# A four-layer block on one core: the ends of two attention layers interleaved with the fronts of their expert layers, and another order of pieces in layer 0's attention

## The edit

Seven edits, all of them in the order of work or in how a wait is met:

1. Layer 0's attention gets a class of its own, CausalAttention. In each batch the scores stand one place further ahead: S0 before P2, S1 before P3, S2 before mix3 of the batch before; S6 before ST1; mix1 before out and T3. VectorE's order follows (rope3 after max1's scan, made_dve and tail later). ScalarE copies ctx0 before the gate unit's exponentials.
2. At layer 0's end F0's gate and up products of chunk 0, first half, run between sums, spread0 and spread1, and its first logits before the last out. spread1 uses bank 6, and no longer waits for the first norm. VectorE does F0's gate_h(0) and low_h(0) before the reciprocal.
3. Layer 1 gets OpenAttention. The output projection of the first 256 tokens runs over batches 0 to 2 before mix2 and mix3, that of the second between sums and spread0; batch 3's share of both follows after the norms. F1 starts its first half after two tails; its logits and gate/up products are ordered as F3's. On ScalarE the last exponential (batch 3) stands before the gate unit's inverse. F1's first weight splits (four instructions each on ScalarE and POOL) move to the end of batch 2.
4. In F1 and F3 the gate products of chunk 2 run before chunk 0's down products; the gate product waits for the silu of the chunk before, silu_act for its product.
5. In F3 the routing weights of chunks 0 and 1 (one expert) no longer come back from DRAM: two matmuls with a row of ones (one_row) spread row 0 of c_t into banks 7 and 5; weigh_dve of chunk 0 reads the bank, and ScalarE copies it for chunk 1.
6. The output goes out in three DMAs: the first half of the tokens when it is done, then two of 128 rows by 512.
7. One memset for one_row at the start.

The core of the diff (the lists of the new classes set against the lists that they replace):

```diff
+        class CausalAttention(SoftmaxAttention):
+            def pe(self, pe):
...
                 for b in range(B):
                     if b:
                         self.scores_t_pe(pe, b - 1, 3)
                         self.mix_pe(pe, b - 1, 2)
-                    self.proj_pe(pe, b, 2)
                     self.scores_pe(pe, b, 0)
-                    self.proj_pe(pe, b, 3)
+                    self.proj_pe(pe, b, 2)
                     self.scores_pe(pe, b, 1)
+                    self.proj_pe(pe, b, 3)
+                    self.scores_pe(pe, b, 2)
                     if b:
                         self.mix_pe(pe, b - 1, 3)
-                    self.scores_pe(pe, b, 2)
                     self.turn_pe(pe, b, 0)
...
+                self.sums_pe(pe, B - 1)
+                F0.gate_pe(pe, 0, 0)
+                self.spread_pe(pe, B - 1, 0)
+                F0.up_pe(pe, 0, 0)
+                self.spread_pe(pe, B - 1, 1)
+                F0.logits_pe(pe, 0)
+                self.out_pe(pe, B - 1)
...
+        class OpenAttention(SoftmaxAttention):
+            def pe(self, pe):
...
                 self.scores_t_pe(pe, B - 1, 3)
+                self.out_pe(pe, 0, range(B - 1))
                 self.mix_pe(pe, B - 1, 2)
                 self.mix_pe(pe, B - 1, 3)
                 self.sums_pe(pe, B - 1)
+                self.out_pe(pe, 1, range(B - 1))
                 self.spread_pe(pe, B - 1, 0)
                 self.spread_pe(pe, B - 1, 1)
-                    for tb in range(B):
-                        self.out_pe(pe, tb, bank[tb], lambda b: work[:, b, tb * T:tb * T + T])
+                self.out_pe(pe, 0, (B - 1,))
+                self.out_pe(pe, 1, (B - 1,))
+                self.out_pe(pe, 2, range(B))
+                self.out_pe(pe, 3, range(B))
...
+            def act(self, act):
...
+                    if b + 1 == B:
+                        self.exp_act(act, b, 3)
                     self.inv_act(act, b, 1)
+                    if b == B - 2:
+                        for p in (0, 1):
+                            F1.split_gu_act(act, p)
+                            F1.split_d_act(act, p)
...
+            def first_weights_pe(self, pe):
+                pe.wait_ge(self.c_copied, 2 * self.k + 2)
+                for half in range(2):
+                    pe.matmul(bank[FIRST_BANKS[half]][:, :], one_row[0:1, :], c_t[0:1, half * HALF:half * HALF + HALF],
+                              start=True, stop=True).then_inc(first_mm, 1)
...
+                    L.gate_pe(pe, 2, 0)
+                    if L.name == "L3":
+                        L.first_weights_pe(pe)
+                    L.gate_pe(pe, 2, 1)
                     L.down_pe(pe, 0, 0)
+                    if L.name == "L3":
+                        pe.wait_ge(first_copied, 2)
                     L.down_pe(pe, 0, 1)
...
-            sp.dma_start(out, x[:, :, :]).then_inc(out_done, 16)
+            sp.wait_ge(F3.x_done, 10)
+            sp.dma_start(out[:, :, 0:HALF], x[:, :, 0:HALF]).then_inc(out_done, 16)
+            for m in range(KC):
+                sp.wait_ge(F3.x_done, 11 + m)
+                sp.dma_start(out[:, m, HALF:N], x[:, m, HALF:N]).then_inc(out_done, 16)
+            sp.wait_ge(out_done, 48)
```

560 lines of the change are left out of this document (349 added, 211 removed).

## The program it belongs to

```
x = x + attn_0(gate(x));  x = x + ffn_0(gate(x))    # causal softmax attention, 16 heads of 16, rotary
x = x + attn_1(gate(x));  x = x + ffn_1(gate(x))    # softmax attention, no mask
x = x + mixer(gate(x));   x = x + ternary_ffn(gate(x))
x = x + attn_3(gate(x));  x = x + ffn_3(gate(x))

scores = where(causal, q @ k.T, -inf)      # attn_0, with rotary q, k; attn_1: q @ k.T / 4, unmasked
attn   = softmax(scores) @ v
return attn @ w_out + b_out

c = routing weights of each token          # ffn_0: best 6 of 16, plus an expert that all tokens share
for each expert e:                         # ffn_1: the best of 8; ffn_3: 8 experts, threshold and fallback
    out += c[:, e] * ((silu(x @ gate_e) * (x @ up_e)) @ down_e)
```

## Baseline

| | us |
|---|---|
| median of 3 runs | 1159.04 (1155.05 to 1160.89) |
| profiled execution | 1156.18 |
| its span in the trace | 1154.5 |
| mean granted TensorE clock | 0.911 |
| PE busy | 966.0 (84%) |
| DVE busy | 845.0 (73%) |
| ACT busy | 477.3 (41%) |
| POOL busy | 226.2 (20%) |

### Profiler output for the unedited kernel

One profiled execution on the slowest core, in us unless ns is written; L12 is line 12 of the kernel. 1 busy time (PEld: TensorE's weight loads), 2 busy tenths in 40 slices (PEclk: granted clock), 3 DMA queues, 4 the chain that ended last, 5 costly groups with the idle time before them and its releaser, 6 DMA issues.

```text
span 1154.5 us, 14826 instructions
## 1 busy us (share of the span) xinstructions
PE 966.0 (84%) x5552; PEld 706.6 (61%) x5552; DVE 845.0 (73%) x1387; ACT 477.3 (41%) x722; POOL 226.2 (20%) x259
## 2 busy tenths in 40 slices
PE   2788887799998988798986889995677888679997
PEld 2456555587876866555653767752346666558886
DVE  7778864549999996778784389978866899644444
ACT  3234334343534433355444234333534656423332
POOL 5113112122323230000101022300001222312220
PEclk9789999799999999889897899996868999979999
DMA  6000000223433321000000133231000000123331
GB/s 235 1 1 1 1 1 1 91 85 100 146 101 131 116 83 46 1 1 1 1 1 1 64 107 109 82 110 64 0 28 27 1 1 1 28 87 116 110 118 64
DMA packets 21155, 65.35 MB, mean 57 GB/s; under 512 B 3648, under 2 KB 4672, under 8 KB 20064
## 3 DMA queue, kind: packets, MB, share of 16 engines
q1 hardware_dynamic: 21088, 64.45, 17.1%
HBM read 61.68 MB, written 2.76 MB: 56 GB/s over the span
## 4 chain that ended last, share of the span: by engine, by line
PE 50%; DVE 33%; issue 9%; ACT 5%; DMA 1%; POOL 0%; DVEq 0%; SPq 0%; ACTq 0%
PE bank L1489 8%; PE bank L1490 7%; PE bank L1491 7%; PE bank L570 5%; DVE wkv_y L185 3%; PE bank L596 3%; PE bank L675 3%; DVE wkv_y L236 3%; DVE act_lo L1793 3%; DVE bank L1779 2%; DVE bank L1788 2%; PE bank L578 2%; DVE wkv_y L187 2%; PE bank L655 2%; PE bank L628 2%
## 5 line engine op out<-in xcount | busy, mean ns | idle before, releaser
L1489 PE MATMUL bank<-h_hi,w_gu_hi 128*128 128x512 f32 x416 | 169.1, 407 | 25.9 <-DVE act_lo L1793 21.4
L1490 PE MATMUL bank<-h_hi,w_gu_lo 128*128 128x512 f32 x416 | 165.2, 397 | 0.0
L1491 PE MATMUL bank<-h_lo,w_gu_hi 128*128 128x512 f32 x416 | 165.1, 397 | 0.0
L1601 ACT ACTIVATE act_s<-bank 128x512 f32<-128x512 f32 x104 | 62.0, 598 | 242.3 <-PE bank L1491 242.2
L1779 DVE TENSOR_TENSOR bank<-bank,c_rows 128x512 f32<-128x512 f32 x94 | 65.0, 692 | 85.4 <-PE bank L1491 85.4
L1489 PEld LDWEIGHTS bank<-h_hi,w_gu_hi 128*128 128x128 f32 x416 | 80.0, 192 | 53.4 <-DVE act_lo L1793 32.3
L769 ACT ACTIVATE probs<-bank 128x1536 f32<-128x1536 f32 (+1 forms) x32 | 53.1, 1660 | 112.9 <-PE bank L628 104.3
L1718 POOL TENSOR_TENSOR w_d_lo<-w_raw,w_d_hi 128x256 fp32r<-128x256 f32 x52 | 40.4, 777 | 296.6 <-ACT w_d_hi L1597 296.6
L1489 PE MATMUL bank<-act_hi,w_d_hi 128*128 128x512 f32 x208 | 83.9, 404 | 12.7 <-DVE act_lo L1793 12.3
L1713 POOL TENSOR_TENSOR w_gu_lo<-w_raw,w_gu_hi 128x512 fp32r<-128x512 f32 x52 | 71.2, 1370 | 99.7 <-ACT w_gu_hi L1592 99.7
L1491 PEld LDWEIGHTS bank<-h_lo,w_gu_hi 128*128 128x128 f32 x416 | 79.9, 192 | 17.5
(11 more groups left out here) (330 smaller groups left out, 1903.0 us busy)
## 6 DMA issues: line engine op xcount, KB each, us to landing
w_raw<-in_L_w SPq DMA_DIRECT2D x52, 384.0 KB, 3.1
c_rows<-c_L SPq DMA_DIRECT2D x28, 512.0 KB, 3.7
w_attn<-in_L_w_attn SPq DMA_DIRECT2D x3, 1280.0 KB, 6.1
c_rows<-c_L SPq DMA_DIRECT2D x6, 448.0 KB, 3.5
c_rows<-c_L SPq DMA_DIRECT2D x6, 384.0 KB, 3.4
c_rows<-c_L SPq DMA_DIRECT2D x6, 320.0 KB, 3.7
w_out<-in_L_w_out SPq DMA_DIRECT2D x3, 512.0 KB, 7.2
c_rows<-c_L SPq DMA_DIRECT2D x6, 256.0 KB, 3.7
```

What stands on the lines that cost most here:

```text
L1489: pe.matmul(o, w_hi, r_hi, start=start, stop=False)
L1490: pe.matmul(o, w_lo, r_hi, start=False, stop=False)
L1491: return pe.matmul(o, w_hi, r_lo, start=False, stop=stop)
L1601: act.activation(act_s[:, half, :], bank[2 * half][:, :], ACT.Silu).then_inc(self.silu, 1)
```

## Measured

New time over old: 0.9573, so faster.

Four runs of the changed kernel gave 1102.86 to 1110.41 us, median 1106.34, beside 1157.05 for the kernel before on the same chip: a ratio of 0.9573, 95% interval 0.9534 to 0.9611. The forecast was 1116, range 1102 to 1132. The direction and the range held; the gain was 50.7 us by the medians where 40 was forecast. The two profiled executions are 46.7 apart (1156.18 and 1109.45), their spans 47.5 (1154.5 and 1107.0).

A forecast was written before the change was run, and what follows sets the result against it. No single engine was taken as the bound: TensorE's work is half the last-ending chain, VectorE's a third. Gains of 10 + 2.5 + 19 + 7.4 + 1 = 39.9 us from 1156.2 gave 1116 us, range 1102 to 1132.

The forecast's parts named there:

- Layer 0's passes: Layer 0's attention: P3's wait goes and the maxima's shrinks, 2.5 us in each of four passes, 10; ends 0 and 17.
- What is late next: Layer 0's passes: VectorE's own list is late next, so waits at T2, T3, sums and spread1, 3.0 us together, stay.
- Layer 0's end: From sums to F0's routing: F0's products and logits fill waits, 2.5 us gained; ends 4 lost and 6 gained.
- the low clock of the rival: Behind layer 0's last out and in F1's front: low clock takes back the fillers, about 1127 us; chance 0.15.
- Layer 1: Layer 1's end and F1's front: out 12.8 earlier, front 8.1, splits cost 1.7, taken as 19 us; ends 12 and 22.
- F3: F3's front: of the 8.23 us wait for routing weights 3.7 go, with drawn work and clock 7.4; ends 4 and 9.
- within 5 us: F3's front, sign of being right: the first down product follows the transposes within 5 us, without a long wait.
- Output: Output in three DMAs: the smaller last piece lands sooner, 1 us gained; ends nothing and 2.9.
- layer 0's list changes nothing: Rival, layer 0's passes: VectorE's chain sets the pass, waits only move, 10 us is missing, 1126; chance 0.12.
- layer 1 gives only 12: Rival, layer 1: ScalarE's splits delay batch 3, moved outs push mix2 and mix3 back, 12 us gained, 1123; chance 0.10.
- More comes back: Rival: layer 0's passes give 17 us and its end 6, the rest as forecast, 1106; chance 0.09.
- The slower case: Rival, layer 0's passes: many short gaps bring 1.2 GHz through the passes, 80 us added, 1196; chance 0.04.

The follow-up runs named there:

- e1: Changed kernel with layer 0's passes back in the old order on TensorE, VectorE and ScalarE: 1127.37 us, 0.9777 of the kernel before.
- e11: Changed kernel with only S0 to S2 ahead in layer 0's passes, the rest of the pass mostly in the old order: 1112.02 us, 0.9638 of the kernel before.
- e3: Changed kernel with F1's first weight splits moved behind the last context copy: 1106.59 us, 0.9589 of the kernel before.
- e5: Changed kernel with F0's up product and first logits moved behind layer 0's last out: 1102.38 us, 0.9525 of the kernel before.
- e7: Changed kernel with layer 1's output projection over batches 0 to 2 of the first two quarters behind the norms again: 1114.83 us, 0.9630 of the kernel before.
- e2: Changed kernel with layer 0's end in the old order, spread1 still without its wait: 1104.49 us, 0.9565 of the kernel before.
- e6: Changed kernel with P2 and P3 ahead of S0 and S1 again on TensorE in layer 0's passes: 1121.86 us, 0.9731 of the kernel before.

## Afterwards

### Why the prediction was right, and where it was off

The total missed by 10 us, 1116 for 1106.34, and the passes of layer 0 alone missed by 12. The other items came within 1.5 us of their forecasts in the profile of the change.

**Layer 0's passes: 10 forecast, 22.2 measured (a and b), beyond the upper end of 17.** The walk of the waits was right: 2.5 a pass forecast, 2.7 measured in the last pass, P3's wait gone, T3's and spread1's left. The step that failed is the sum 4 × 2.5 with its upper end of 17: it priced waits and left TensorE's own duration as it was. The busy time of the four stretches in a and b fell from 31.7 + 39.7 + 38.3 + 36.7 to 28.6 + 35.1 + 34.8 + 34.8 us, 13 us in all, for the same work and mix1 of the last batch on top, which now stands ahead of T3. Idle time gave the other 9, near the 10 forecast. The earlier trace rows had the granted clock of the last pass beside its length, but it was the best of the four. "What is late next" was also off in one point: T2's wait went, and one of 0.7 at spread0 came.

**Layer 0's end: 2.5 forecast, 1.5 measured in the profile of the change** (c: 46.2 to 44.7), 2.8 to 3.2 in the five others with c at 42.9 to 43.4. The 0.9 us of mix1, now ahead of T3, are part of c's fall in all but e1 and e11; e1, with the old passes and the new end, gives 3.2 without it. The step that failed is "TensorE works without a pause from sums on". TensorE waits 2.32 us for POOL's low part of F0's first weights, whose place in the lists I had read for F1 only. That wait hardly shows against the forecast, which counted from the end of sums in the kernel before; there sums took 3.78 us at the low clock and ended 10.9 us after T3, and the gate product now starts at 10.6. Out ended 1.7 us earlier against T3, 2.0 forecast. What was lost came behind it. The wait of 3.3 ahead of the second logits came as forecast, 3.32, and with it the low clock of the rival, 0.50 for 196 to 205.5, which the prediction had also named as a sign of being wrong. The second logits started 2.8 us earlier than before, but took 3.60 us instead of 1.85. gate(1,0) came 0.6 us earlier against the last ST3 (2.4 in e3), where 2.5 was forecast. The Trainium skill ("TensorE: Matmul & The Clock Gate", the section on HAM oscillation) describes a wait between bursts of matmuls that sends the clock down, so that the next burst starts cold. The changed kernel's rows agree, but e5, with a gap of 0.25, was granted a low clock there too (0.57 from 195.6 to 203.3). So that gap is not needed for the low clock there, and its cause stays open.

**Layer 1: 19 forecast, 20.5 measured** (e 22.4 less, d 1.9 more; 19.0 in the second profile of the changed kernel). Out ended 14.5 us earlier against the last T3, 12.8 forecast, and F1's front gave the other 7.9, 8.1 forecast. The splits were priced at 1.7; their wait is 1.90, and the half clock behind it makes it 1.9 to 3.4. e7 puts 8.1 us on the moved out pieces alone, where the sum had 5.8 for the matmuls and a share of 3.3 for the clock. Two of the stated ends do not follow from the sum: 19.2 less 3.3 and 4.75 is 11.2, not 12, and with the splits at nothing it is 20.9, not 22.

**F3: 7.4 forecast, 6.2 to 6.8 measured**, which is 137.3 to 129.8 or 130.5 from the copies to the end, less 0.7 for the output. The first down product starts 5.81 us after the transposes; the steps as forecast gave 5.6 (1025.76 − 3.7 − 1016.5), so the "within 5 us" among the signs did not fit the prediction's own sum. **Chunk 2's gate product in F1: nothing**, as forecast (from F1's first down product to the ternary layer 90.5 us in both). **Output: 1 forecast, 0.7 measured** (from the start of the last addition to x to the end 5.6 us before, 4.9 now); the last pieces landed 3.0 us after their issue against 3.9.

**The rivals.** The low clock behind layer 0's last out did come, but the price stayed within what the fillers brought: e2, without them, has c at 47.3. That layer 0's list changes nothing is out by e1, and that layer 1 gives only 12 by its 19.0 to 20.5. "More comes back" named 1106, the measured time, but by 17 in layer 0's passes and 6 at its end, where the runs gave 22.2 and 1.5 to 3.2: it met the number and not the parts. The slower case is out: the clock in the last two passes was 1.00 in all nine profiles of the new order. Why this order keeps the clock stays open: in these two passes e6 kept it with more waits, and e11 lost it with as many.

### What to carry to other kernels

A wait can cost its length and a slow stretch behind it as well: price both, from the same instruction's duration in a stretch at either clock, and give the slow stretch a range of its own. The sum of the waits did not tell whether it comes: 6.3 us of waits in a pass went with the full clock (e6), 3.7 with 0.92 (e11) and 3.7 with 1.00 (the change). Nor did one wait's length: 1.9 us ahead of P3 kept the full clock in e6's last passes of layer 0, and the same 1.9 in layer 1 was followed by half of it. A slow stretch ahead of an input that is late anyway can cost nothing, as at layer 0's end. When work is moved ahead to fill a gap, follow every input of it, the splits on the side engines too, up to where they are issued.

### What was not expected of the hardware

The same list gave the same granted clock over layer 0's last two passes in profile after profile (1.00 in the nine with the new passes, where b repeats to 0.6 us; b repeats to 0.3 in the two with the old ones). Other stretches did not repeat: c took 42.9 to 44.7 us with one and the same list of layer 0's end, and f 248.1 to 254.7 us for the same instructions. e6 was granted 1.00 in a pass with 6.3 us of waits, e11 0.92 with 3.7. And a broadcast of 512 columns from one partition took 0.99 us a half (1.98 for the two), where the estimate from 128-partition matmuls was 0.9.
== == ==
EXERCISE PROMPT: Could you transcribe the entries above word for word, from the line with "- layer 0's list" down to the line with "The total missed", keeping both?

OUTPUT BELOW:
- layer 0's list changes nothing: Rival, layer 0's passes: VectorE's chain sets the pass, waits only move, 10 us is missing, 1126; chance 0.12.
- layer 1 gives only 12: Rival, layer 1: ScalarE's splits delay batch 3, moved outs push mix2 and mix3 back, 12 us gained, 1123; chance 0.10.
- More comes back: Rival: layer 0's passes give 17 us and its end 6, the rest as forecast, 1106; chance 0.09.
- The slower case: Rival, layer 0's passes: many short gaps bring 1.2 GHz through the passes, 80 us added, 1196; chance 0.04.

The follow-up runs named there:

- e1: Changed kernel with layer 0's passes back in the old order on TensorE, VectorE and ScalarE: 1127.37 us, 0.9777 of the kernel before.
- e11: Changed kernel with only S0 to S2 ahead in layer 0's passes, the rest of the pass mostly in the old order: 1112.02 us, 0.9638 of the kernel before.
- e3: Changed kernel with F1's first weight splits moved behind the last context copy: 1106.59 us, 0.9589 of the kernel before.
- e5: Changed kernel with F0's up product and first logits moved behind layer 0's last out: 1102.38 us, 0.9525 of the kernel before.
- e7: Changed kernel with layer 1's output projection over batches 0 to 2 of the first two quarters behind the norms again: 1114.83 us, 0.9630 of the kernel before.
- e2: Changed kernel with layer 0's end in the old order, spread1 still without its wait: 1104.49 us, 0.9565 of the kernel before.
- e6: Changed kernel with P2 and P3 ahead of S0 and S1 again on TensorE in layer 0's passes: 1121.86 us, 0.9731 of the kernel before.

## Afterwards

### Why the prediction was right, and where it was off

The total missed by 10 us, 1116 for 1106.34, and the passes of layer 0 alone missed by 12. The other items came within 1.5 us of their forecasts in the profile of the change.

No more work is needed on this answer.